The Florida State House approved a ban on abortions after the 15th week of pregnancy Thursday morning, adding to the list of Republican-led states that have modeled legislation after the Mississippi law that has been challenged and is now awaiting a decision by the U.S. Supreme Court.
HB 5, titled “Reducing Fetal and Infant Mortality,” which prohibits physicians from performing abortions after 15 weeks of pregnancy, passed the Florida House by a vote of 78-39, following hours of debate.
Thank you to the Florida House for passing a bill to ban abortion after 15 weeks. Life is precious and must be protected. pic.twitter.com/3Z7QjxsCYd
— Florida GOP (@FloridaGOP) February 17, 2022
“There’s significant fetal development by the age of 15 weeks,” State Representative Erin Grall (R-Vero Beach), who sponsored the bill, said, reported Orlando Weekly.
“But there is also a case in front of the U.S. Supreme Court, currently under consideration, at 15 weeks. And … working within that infrastructure of 15 weeks gives Florida its best opportunity to save a significant number of babies, very quickly, after the court’s decision,” she added.
The report noted, however, that Representative Kelly Skidmore (D-Boca Raton), countered that unborn babies cannot feel pain at 15 weeks.
“I don’t believe a 15-week fetus can feel pain or anything else, because I believe the volume of experts who tell us that happens beyond 24 weeks’ gestation,” Skidmore said.
Other Democrats claimed the legislation is unconstitutional.
“Legislating unpopular and unconstitutional bans on abortion is an irresponsible diversion from real life,” State Representative Yvonne Hinson (D-Gainesville) said, according to the report.
Abortion industry leader Planned Parenthood weighed in as well on Twitter, continuing its narrative that abortion is “healthcare.”
“When it comes to womens health, the same issues that we faced 3 generations ago are the same we face today. Abortion restrictions only worsen the problems that women face when it comes to reproductive health.”
— Florida Planned Parenthood Action (@FAPPA) February 17, 2022
While Florida’s bill contains exceptions for abortions if necessary to save the life of the mother, to “avert a serious risk of substantial and irreversible physical impairment of a major bodily function of the pregnant woman other than a psychological condition,” or if two physicians certify the unborn baby has a “fatal fetal abnormality,” the measure does not contain exceptions for rape or incest.
Orlando Weekly reported on the statement by State Representative Dana Trabulsy (R-Fort Pierce), who revealed she had been a victim of rape in the past and had an abortion, which she now regrets:
I was always pro-life, until I had a choice. And then I had a choice, and I selfishly made the choice to have an abortion. Not because something was wrong with my baby, not for any other reason than it just wasn’t convenient for me. It didn’t fit my narrative, it didn’t fit my lifestyle. I didn’t want a baby, so I had an abortion. It’s something that I have regretted every day since.

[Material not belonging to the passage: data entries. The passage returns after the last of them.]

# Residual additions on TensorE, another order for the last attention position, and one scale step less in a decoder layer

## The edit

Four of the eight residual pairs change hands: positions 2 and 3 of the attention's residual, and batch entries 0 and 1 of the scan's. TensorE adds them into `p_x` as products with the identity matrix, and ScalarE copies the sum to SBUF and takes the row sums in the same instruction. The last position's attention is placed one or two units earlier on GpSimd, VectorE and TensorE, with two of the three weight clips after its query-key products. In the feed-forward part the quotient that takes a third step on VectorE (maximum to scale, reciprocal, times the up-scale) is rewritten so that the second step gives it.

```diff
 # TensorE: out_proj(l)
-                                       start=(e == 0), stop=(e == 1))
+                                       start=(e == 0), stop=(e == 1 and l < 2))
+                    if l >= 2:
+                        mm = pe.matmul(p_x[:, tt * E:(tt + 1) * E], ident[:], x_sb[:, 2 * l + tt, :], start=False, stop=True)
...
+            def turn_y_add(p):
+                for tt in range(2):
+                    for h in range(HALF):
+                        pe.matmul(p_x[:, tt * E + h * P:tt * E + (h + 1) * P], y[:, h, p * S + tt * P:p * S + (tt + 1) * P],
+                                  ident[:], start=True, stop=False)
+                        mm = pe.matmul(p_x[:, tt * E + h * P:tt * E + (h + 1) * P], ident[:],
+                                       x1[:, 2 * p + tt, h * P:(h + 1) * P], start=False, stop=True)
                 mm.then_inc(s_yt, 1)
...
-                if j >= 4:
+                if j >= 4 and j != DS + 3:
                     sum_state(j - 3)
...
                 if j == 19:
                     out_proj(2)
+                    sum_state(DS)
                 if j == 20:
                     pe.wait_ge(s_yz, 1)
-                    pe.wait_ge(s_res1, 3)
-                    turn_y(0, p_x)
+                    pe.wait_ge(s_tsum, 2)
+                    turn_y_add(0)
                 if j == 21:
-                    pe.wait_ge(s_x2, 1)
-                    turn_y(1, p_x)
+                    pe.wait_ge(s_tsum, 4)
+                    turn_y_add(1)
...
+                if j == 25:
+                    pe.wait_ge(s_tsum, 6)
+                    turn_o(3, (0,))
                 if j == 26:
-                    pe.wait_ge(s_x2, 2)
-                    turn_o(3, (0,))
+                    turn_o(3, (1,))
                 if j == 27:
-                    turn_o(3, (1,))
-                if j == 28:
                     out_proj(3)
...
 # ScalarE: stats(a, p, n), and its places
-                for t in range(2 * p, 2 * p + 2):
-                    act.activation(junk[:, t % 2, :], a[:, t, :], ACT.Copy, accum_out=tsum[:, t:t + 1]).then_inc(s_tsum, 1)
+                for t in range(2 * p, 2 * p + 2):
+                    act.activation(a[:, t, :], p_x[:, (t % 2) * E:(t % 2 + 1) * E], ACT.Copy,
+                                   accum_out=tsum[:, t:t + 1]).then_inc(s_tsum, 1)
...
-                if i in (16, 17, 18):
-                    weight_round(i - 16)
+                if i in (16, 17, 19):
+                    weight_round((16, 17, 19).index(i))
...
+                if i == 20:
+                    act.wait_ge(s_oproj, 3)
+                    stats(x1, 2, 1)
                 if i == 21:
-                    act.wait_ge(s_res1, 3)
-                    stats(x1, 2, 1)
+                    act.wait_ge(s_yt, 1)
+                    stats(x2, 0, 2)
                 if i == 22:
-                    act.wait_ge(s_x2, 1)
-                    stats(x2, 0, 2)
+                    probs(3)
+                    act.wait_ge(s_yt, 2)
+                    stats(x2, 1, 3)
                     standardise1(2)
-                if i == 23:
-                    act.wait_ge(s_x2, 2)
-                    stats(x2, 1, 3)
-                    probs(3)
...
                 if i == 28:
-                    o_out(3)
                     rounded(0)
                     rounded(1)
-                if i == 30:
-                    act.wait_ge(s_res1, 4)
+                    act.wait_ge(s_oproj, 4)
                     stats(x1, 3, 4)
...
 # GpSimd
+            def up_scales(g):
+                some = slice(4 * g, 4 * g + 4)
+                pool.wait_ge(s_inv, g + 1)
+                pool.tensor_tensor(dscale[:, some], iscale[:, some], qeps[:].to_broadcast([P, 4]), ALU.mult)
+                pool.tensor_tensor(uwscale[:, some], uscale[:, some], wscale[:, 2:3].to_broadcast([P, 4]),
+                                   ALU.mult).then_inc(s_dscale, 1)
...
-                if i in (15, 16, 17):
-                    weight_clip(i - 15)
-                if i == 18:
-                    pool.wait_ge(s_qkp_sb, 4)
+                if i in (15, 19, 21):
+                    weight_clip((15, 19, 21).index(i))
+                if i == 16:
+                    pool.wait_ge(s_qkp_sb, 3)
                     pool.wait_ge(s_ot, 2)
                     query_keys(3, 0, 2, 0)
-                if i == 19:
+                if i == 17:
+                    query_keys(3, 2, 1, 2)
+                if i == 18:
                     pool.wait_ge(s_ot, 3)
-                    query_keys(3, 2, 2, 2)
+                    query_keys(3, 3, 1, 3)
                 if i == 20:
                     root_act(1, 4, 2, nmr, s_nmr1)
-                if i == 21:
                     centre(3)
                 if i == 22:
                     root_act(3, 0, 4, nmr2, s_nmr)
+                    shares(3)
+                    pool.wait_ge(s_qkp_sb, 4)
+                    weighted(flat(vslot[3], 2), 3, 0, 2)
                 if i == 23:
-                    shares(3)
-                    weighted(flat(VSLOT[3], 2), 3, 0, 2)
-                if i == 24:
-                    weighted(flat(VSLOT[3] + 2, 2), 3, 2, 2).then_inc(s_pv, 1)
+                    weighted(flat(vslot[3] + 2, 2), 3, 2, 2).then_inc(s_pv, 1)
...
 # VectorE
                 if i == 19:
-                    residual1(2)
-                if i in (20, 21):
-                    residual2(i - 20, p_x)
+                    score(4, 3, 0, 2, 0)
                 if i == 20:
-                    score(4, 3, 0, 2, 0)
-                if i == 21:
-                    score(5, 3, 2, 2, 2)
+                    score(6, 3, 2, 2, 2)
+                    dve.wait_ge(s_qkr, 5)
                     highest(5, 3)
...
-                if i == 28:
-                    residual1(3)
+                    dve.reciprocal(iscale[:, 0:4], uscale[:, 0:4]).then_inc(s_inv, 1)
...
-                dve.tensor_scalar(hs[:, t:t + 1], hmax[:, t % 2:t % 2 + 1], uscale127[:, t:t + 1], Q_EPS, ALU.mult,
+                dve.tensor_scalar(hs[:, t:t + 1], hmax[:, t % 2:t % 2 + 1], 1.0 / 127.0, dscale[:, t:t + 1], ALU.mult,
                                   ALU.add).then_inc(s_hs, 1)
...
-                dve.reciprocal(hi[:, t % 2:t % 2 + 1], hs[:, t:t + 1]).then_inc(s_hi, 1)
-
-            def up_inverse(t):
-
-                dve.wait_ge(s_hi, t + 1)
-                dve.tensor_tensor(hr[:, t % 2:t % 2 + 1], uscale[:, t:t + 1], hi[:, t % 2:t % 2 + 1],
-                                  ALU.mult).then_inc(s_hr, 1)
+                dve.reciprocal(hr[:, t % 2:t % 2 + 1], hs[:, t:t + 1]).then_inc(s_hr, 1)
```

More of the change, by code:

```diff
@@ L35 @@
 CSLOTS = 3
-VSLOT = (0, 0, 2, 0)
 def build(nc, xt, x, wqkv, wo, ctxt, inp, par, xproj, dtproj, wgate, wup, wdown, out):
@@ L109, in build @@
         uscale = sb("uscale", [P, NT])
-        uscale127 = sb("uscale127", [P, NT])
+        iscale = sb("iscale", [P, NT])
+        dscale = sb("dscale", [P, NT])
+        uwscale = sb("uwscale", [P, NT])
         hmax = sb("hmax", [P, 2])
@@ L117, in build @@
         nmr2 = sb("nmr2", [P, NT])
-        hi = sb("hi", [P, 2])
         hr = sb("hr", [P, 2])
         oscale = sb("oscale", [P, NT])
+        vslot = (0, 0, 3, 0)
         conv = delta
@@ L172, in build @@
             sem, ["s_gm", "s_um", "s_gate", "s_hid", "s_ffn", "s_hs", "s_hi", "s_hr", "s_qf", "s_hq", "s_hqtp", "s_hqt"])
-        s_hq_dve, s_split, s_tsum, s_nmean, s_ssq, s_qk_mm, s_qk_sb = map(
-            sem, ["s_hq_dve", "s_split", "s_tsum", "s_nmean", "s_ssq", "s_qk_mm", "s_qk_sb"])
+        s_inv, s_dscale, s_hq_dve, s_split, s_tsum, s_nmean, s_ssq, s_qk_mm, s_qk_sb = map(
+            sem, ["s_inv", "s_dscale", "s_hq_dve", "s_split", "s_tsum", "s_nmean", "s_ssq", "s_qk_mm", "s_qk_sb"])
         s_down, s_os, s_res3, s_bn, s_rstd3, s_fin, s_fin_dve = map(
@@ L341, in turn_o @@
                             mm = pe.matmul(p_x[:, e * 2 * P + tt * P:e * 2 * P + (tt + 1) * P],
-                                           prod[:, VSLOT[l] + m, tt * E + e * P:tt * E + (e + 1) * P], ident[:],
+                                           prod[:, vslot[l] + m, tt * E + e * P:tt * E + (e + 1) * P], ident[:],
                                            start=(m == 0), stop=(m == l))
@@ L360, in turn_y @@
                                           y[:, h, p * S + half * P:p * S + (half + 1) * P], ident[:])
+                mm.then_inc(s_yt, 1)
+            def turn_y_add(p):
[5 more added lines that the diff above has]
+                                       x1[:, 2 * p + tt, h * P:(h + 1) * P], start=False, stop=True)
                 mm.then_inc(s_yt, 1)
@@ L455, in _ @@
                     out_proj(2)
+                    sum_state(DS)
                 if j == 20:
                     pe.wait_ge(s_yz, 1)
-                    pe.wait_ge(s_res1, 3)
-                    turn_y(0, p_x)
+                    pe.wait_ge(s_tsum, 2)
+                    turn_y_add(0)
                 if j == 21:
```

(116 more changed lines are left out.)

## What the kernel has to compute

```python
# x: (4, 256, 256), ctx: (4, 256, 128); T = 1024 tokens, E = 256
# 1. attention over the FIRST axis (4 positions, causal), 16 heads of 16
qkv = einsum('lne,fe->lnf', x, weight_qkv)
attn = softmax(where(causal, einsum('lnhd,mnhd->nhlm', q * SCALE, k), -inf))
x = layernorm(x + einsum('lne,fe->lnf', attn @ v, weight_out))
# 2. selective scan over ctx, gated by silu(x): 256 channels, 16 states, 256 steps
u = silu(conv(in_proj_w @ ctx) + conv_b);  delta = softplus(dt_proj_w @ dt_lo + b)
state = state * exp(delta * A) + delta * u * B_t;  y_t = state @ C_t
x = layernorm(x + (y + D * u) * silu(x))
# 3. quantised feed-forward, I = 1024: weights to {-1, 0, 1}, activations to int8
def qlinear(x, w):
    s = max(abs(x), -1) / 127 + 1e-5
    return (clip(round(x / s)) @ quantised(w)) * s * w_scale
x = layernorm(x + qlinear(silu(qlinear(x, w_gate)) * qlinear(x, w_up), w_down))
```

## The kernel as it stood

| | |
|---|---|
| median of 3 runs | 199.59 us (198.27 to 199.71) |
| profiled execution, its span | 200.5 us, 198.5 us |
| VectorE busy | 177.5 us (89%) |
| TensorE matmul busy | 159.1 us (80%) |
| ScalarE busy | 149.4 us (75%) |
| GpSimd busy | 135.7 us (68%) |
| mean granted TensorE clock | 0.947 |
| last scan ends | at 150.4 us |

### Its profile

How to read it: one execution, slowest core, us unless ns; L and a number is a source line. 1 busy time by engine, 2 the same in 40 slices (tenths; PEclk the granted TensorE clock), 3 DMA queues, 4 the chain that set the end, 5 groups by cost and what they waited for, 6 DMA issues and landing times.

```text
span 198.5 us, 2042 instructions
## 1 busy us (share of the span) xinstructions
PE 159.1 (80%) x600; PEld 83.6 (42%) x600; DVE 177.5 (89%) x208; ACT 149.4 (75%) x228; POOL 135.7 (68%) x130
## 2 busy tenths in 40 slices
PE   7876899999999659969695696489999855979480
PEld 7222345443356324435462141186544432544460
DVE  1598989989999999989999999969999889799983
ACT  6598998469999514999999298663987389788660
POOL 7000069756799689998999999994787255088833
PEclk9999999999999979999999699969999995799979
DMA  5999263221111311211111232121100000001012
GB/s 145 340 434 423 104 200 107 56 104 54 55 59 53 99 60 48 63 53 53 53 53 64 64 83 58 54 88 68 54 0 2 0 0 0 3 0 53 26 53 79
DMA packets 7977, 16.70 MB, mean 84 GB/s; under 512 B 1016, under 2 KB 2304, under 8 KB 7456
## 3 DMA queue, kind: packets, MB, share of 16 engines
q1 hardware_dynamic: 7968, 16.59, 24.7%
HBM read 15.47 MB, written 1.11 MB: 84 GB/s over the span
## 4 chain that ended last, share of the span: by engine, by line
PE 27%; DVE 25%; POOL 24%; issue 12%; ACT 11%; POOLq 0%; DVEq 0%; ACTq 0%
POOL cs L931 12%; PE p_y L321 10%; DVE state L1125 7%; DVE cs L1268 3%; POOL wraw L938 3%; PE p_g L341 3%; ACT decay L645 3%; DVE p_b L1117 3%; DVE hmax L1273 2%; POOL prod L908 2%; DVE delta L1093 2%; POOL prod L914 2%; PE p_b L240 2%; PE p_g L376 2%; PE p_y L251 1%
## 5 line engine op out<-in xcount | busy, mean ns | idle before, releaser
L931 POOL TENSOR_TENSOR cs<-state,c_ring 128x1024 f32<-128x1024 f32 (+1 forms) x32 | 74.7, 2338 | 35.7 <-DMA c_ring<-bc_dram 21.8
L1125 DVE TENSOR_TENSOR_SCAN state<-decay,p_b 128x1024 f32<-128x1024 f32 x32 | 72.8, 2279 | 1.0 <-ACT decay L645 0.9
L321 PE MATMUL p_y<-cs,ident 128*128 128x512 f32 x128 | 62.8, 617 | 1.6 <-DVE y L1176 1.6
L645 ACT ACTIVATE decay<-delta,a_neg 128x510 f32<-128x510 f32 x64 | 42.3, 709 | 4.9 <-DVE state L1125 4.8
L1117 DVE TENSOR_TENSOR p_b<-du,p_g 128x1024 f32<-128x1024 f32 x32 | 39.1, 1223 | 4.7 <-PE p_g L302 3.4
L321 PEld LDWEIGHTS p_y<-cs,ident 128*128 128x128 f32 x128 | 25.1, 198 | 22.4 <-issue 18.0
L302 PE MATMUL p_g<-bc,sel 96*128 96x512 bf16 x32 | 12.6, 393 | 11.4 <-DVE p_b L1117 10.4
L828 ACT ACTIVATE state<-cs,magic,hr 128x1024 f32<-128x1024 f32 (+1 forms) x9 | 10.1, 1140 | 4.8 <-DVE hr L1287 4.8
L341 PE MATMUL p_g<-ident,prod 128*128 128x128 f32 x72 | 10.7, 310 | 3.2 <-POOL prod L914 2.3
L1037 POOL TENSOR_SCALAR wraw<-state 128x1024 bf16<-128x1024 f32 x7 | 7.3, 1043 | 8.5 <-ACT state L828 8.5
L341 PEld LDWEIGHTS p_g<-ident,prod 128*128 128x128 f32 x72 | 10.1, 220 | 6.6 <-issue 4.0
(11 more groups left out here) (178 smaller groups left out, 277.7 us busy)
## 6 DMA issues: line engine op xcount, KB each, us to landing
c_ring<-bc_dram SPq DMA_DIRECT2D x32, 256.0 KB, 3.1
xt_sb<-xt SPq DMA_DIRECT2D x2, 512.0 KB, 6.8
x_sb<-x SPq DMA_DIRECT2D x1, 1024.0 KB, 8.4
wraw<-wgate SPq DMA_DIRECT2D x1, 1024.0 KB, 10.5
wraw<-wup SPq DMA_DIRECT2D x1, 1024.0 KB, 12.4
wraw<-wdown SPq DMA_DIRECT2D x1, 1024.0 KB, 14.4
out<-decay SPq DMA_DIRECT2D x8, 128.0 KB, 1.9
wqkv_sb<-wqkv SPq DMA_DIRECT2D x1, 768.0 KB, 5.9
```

The bill now heads to the Florida State Senate for consideration.
Florida @GovRonDeSantis on the pro-life cause:
"The people that aren't supportive of the life cause, they're not people you want to be in a foxhole with on any other political battle. They are the first ones who will sell out to the DC establishment when the going gets tough." pic.twitter.com/WVtyU8tO5N
— Daily Caller (@DailyCaller) June 9, 2021
Florida Governor Ron DeSantis (R) has indicated his support for the measure.
In June, during an interview with the Daily Caller, DeSantis commented on his view of the character of people who do not support the pro-life cause.
“The people that aren’t supportive of the life cause, they’re not people you want to be in a foxhole with on any other political battle,” the governor said. “They are the first ones who will sell out to the D.C. establishment when the going gets tough.”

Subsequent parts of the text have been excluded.